Toc tocLa présence chaude contre son ventre sauta du canapé en aboyant. L'adolescent eut soudainement froid et se recroquevilla en marmonnant un
« Humph... » ensommeillé. On aurait pu croire que son entrée dans le monde merveilleux des sans emplois l'aurait au moins gratifié de quelques grâces mâtinées. Mais non. Il était un frère aîné, et en tant que tel, sa journée commençait à 6h30 pétante.
Comme tous les matins, Micah s'était accroché un quart d'heure supplémentaire à ses draps. Cachou s'était incrusté dans la chambre avec sa laisse dans la gueule et avait commencé à lui lécher la figure. Micah avait réussi à sauver dix minutes de plus en lui faisant une place et un câlin dans son lit. Et puis la vessie du chien avait eu raison de sa flemme, et il l'avait sorti avec la vaillance d'un mollusque croisé avec une serpillère.

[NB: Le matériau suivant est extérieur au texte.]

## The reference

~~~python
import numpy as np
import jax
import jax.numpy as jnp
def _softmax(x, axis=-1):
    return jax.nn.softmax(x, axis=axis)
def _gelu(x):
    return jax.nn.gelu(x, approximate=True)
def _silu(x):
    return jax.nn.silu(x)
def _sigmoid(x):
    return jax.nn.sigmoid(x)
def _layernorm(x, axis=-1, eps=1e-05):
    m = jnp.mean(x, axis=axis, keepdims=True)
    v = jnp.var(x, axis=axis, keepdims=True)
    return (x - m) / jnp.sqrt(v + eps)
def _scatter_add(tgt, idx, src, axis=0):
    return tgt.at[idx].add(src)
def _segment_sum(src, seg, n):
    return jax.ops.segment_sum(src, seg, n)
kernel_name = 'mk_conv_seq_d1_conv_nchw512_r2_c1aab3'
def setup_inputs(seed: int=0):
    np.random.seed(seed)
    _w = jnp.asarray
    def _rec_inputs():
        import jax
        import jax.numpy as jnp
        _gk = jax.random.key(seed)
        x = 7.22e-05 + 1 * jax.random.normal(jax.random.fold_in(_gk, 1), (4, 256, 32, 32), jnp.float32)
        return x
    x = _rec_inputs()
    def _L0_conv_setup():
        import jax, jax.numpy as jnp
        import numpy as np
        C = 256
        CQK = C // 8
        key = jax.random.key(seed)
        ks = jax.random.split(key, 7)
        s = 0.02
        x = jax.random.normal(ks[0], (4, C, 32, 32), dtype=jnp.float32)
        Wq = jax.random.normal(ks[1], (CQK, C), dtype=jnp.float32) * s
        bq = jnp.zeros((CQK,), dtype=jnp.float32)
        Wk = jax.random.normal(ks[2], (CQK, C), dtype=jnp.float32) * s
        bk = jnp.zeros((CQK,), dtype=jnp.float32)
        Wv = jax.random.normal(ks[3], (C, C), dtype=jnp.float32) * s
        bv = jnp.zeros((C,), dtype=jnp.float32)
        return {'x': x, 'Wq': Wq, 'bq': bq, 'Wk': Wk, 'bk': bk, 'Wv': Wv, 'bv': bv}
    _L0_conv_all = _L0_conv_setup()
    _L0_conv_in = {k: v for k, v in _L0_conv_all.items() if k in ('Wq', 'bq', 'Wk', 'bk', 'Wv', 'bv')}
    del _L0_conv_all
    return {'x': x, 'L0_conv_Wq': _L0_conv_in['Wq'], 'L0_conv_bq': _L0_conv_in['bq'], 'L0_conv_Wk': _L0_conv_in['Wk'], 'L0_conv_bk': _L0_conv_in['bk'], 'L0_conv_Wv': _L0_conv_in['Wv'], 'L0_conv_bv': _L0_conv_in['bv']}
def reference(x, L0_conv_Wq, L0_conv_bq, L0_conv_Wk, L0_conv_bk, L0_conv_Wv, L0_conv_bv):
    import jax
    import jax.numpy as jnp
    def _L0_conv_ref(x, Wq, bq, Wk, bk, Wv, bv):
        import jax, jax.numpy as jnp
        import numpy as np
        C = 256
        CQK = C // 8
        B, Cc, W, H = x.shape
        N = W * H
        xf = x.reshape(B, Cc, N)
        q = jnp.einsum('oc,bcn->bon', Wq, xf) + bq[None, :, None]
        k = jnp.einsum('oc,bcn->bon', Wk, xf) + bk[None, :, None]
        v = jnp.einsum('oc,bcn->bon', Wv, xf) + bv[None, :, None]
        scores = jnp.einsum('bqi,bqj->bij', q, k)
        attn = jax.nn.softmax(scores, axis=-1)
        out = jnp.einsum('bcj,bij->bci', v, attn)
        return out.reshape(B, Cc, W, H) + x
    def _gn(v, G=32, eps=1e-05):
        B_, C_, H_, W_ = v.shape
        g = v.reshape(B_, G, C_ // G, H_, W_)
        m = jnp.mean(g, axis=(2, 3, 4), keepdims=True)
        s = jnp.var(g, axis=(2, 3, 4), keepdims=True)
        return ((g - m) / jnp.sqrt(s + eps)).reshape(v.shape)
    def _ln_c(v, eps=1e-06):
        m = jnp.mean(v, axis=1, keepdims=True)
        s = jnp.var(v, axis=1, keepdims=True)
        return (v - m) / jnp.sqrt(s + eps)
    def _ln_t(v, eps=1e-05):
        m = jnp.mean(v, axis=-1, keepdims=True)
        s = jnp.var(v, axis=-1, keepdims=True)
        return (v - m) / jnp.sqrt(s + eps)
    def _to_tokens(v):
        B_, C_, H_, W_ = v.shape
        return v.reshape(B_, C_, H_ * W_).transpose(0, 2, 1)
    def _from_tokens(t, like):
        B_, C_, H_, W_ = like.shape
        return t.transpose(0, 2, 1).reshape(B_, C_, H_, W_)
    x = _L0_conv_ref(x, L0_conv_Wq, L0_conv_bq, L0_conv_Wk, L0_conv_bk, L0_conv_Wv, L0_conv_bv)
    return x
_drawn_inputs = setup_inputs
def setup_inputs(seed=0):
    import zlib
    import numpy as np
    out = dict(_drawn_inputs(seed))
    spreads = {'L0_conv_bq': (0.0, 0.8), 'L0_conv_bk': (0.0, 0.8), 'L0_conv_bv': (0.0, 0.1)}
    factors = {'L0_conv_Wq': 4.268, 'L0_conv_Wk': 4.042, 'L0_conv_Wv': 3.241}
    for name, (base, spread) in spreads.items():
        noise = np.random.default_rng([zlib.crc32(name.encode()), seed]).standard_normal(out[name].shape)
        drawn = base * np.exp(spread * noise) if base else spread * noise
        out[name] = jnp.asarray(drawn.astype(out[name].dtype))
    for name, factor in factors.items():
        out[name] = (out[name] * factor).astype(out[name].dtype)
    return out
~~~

A 7h17 il avait réveillé Sam, sorti le chien, mis la cafetière en route et commençait à préparer des pancakes. Il n'avait pas de quoi en faire tout les jours alors il s'était appliqué, et avait essayé de leur donner des formes d'animaux. A 7h39, Sam avait confondu son pancake en forme de chien avec un chameau, avant de le dévorer devant les dessins animés, affalés comme deux zombies téléphages dans le canapé. Leur père les avait rejoint, un gros mug de café à la main et l'air fatigué. A 7h45, la voiture vrombissait dans l'allée alors qu'il s'en allait travailler au garage. A 8h07, Sam emmitouflée dans son manteau glissait sa main dans celle de Micah pour qu'il l'accompagne à l'école.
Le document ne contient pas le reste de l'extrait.